BEGIN RECORDS TO PROCESS
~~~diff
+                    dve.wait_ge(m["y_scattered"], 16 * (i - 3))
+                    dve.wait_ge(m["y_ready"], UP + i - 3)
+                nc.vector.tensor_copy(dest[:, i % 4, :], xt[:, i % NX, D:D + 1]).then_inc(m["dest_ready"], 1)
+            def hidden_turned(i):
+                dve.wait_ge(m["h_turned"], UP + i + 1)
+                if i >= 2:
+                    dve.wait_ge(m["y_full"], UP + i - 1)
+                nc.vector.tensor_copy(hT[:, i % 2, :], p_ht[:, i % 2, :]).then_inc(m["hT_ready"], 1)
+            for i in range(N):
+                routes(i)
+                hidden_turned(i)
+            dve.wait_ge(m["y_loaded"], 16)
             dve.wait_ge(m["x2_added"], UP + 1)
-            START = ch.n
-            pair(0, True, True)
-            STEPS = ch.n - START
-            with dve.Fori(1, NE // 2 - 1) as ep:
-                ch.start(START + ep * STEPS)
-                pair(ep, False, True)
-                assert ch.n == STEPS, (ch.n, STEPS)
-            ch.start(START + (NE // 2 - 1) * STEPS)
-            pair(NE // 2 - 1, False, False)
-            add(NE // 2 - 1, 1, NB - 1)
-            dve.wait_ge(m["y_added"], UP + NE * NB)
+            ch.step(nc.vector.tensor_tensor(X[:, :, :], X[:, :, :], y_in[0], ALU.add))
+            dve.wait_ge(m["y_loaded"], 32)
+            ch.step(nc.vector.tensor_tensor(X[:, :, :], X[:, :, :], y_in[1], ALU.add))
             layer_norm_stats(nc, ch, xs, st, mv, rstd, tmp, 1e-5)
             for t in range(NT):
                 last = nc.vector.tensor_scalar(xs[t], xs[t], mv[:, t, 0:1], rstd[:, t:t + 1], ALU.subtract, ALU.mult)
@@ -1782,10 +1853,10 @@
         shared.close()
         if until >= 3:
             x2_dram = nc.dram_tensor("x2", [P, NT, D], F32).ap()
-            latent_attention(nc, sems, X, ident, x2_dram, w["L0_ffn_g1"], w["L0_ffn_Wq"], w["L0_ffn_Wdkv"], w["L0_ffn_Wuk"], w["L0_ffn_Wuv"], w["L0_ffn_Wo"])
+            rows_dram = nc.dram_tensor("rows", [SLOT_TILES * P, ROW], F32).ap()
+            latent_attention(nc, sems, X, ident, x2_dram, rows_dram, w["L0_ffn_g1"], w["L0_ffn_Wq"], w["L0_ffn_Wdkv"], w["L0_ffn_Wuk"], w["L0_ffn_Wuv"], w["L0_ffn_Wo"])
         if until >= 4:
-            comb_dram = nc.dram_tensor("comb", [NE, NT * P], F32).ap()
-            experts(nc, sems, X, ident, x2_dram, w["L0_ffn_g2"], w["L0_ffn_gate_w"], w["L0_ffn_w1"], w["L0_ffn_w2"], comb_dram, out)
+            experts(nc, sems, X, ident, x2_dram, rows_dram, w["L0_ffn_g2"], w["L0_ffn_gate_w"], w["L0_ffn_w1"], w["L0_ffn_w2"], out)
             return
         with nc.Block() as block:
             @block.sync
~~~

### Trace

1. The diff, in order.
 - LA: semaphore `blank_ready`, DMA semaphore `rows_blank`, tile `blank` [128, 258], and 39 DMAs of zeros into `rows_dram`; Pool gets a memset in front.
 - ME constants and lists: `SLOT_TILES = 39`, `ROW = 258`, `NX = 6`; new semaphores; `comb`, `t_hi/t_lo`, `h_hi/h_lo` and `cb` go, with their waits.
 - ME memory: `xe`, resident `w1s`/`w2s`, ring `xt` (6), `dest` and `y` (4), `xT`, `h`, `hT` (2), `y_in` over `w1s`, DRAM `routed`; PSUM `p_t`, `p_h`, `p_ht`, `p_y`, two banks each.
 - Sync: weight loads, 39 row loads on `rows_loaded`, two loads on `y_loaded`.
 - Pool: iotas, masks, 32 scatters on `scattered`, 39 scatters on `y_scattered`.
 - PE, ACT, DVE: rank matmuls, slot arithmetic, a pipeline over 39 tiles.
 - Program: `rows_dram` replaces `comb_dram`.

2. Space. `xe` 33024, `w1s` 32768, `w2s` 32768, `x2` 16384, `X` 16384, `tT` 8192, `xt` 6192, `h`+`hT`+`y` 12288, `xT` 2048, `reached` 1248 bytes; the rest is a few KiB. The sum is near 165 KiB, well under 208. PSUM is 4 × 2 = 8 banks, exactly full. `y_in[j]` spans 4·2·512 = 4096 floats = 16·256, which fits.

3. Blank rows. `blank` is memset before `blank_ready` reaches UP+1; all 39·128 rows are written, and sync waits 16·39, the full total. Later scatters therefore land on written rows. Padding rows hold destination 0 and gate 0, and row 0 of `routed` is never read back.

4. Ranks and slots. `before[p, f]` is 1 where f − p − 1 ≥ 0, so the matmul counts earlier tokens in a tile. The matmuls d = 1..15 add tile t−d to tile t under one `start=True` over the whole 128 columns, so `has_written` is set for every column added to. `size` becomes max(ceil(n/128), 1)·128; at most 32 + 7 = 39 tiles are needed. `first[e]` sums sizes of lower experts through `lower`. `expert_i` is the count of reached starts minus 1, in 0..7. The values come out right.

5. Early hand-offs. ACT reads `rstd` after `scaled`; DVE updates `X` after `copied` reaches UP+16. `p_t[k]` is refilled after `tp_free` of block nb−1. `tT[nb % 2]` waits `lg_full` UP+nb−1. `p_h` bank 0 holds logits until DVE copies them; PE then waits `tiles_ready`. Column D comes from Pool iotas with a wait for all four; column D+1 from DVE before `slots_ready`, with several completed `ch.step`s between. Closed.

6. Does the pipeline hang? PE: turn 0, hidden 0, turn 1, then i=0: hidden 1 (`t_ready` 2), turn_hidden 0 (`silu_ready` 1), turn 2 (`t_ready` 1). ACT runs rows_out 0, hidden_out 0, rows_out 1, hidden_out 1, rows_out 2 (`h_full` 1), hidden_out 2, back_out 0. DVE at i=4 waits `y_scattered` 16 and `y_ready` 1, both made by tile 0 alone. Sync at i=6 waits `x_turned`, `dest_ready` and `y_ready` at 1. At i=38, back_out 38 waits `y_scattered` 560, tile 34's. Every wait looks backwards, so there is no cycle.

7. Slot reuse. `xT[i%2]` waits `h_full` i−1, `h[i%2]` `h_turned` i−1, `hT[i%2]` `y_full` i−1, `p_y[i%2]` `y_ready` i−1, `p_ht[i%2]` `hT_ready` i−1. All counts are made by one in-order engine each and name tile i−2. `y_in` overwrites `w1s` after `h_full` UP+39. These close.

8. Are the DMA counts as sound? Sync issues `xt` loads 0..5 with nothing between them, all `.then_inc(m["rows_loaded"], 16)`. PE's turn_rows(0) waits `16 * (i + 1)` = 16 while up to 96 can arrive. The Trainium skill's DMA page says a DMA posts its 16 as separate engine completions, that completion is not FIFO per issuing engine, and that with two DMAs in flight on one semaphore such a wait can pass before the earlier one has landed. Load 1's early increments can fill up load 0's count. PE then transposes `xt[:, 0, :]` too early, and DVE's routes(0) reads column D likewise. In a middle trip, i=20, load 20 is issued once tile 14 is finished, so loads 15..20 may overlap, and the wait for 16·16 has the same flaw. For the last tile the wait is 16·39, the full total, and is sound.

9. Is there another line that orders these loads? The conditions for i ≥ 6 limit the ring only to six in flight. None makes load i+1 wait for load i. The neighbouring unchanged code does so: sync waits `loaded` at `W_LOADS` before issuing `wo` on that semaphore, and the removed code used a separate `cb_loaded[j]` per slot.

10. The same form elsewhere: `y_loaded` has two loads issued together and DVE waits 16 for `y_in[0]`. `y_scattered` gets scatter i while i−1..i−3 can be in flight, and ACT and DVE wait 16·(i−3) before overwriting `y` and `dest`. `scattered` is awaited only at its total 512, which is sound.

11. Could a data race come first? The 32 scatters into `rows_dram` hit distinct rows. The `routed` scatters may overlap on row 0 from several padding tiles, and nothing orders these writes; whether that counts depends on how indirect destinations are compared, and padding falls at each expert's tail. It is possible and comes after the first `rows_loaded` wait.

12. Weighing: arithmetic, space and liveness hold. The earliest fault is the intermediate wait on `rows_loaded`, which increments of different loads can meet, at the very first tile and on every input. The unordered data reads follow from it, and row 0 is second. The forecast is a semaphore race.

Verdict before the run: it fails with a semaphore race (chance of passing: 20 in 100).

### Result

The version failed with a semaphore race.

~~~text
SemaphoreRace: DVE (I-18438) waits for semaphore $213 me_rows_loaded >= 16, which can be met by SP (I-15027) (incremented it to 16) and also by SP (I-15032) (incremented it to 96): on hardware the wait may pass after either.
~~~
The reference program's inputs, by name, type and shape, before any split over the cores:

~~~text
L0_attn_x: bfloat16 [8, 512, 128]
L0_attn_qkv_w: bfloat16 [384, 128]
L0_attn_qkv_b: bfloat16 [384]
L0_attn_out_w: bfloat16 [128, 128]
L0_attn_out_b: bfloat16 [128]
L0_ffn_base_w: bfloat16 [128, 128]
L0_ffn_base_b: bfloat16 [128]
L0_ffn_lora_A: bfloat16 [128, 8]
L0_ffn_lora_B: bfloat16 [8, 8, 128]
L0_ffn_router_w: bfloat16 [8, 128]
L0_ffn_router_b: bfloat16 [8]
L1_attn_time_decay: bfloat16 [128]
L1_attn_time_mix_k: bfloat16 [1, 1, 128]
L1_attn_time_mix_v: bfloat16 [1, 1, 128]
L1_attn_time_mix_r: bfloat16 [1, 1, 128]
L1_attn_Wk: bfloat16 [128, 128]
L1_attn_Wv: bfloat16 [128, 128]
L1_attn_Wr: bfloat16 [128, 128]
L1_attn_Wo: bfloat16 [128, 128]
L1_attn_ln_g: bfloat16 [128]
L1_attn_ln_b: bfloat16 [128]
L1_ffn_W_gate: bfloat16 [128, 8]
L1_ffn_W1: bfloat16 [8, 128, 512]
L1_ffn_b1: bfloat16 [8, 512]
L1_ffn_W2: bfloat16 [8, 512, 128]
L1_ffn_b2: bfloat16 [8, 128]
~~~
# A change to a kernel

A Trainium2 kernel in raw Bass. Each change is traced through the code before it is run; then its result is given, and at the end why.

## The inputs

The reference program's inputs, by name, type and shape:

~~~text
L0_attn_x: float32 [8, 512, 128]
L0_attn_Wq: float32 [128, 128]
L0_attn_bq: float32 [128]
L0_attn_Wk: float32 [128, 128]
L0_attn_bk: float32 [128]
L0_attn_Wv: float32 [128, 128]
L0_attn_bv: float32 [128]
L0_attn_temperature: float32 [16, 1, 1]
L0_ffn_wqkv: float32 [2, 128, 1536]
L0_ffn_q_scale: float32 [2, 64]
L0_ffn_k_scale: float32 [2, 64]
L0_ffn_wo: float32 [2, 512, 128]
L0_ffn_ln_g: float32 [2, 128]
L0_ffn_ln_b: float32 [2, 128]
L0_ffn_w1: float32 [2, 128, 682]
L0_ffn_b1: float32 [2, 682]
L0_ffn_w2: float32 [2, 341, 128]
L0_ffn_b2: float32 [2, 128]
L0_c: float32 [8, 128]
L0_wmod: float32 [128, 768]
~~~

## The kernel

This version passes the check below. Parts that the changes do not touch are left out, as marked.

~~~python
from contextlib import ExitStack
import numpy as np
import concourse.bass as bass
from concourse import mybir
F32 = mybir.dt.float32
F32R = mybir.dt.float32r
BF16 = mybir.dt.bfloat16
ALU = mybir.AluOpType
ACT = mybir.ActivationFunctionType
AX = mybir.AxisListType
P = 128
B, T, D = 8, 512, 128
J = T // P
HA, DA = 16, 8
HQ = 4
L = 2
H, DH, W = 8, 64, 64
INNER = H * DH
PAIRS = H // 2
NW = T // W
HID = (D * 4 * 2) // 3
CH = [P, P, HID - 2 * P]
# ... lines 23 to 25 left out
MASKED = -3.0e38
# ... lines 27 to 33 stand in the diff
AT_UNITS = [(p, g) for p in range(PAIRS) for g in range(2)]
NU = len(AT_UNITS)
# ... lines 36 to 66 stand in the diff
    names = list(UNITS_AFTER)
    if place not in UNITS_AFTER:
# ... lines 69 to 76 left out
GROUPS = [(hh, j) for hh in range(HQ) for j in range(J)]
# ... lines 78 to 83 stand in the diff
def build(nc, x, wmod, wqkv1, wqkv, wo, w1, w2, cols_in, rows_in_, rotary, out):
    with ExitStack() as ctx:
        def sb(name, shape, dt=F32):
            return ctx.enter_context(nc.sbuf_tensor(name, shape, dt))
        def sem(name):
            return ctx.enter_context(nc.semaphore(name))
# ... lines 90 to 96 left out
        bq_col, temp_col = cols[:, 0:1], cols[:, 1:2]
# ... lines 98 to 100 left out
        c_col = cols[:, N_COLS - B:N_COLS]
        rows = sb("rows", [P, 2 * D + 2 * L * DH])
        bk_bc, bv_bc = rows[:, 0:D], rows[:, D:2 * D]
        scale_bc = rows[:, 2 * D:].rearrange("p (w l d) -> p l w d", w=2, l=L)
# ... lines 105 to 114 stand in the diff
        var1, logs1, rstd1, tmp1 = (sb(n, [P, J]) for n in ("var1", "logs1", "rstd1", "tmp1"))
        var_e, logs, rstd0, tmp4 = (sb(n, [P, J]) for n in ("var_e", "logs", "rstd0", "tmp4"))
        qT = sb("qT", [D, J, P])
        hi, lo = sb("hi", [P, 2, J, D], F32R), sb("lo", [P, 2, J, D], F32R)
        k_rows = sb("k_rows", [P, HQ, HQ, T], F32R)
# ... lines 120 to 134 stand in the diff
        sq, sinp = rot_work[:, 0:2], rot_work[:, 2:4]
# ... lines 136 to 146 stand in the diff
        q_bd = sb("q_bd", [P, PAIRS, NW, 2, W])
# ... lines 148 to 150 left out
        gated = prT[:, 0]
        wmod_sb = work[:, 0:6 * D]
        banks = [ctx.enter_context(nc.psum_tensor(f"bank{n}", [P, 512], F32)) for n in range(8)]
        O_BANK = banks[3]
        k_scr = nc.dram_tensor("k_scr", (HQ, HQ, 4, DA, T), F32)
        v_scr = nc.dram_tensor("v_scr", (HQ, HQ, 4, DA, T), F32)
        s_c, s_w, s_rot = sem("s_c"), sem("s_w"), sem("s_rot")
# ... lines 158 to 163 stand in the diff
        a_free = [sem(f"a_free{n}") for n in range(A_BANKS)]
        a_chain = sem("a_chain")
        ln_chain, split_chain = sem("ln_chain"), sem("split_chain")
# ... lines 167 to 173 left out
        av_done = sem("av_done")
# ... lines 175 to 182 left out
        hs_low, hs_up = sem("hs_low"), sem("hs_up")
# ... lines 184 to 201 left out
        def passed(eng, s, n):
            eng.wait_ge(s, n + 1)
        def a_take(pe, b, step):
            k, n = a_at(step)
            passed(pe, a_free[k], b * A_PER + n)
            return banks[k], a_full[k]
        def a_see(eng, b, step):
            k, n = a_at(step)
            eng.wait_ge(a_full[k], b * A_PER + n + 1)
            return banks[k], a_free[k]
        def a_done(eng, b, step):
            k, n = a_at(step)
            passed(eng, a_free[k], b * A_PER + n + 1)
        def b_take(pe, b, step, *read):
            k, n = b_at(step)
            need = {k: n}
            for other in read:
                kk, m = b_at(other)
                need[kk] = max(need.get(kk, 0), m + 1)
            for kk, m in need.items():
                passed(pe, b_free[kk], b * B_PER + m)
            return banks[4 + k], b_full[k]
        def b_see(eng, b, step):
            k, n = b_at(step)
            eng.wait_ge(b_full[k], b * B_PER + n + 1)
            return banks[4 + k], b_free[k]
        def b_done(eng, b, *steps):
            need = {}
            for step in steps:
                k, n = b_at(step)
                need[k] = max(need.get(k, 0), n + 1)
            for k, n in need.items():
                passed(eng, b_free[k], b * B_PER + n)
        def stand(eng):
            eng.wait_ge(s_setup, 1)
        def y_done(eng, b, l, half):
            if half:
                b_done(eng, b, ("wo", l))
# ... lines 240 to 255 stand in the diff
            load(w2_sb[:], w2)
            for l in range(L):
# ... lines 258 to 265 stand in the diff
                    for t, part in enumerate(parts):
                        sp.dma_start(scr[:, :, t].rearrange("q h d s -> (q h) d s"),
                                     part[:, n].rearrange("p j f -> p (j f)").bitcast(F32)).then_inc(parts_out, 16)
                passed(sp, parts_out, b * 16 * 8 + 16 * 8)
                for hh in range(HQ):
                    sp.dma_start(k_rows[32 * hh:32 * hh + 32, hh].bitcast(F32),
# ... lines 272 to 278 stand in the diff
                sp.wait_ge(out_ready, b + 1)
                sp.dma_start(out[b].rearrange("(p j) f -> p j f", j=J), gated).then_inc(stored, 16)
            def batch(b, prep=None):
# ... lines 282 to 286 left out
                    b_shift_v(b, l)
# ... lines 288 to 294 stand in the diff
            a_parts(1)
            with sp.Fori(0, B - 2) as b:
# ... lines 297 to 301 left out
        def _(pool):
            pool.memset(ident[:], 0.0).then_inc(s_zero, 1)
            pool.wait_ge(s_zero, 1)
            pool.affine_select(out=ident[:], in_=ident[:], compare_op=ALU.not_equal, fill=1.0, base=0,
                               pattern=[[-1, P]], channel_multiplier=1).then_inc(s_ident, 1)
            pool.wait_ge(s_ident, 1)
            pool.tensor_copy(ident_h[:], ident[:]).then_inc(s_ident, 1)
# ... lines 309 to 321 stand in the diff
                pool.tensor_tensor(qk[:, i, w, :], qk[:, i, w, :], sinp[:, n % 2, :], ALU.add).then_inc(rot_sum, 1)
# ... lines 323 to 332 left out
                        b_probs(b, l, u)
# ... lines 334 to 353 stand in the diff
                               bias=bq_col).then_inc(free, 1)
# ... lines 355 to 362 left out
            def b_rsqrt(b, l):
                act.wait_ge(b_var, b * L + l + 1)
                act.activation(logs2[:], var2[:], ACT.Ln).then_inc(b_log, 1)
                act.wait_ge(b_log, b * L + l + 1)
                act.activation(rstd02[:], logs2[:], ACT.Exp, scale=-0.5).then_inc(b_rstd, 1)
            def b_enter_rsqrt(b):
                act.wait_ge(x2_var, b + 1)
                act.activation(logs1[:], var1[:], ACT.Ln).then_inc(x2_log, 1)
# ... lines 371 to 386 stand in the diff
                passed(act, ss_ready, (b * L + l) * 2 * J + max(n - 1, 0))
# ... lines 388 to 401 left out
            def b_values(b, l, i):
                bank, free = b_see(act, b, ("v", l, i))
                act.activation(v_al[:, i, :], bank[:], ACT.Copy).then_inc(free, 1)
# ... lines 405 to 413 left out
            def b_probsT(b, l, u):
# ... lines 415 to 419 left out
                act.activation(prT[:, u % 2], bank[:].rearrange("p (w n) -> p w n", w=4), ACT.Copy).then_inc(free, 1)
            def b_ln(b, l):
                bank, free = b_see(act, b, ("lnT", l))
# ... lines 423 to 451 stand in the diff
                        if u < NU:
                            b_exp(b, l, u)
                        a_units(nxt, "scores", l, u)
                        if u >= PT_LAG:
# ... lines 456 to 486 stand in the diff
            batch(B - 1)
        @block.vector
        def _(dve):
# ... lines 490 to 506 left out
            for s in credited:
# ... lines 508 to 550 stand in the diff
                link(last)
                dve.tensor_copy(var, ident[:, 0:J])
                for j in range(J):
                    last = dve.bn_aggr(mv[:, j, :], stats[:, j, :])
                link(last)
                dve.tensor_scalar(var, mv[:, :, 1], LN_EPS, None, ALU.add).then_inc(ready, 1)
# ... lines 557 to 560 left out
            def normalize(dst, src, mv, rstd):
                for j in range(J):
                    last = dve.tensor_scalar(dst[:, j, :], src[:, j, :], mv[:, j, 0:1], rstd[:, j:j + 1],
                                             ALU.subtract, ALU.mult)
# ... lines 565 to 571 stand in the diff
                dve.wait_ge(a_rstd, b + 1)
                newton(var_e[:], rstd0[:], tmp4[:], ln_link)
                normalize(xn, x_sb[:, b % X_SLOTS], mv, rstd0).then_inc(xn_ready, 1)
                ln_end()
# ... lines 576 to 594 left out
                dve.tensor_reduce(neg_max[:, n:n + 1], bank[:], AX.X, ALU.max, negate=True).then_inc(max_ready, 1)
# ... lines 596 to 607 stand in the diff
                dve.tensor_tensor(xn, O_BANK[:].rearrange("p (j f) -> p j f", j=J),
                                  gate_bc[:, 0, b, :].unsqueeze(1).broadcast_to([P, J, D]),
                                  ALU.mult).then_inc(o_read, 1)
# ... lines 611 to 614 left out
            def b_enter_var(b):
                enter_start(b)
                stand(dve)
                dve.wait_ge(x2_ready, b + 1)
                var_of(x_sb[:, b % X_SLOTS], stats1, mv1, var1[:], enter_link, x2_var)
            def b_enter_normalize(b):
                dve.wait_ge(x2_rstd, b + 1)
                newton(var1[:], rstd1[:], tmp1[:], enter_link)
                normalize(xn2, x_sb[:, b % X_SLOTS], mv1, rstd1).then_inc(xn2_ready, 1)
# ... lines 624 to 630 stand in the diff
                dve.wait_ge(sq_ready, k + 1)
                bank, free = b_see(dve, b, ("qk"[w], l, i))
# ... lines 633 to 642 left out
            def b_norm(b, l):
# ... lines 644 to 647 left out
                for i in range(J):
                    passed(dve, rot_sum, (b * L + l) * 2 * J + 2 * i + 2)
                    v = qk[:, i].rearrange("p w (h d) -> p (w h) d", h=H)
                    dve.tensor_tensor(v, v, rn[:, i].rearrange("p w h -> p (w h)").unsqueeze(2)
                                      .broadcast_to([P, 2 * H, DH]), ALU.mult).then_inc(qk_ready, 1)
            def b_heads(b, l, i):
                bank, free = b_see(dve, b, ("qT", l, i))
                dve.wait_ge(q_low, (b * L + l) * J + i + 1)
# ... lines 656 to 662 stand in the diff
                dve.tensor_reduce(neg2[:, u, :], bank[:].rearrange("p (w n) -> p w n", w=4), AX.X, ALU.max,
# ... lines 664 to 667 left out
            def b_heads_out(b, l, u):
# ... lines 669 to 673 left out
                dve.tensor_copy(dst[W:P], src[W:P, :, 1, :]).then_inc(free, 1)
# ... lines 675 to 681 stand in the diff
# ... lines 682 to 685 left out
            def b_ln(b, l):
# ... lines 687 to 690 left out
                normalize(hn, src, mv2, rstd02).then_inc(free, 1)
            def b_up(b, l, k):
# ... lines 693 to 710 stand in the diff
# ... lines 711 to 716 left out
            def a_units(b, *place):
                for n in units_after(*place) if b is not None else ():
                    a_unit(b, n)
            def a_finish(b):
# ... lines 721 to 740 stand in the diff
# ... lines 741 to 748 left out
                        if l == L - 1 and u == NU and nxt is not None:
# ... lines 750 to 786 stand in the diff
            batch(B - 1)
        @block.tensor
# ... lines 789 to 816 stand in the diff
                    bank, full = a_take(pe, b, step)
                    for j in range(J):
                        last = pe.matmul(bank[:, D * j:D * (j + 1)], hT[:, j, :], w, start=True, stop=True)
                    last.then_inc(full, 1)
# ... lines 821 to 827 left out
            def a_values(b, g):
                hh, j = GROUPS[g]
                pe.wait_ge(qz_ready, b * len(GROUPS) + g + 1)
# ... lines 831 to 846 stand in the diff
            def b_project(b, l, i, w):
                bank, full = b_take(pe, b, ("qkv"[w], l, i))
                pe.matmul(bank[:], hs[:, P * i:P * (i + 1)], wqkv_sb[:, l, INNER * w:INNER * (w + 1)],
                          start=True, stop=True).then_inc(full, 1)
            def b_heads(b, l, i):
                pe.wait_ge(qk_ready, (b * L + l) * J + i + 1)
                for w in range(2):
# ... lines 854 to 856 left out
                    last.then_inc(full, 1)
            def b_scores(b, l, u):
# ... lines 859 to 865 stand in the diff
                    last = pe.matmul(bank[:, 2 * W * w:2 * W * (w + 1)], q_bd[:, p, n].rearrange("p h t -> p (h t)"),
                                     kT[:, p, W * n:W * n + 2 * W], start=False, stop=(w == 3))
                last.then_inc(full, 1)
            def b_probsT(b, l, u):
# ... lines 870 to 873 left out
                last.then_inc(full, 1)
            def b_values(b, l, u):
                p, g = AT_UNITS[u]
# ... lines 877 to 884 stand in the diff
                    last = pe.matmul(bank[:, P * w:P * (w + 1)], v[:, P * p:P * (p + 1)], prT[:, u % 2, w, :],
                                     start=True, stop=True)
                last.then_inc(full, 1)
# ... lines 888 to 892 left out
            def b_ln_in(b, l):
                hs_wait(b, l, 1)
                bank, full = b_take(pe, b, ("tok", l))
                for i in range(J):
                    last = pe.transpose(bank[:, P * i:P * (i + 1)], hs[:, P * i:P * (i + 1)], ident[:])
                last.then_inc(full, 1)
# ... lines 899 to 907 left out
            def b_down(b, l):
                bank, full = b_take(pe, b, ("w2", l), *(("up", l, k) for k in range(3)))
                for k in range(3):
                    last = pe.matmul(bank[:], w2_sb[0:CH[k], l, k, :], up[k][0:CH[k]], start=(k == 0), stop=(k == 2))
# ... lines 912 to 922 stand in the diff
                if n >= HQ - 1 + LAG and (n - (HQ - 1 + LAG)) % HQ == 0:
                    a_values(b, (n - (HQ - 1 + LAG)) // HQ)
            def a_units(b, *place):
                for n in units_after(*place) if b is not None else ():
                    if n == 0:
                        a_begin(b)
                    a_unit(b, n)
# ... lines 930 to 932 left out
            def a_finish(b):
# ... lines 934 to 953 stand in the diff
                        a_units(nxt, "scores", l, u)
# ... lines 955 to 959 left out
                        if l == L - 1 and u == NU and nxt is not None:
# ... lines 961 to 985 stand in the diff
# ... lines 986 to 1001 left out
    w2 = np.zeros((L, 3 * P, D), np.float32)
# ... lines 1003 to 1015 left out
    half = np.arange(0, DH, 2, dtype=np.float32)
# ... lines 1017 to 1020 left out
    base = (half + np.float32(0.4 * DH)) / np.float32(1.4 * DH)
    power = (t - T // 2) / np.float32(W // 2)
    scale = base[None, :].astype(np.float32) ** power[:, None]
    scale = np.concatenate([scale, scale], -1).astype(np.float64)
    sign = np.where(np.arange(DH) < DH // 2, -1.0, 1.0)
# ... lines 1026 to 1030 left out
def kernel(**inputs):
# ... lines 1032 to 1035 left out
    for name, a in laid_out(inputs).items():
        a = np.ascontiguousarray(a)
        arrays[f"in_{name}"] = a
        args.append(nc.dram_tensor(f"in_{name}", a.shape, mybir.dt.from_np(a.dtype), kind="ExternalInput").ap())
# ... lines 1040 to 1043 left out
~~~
END RECORDS TO PROCESS
REQUIRED WORK:
Your task is to restate, word for word, only those lines above that fall between the line holding "- LA: semaphore" and the line holding "- ME constants", inclusive.

RESPONSE BOX:
 - LA: semaphore `blank_ready`, DMA semaphore `rows_blank`, tile `blank` [128, 258], and 39 DMAs of zeros into `rows_dram`; Pool gets a memset in front.
 - ME constants and lists: `SLOT_TILES = 39`, `ROW = 258`, `NX = 6`; new semaphores; `comb`, `t_hi/t_lo`, `h_hi/h_lo` and `cb` go, with their waits.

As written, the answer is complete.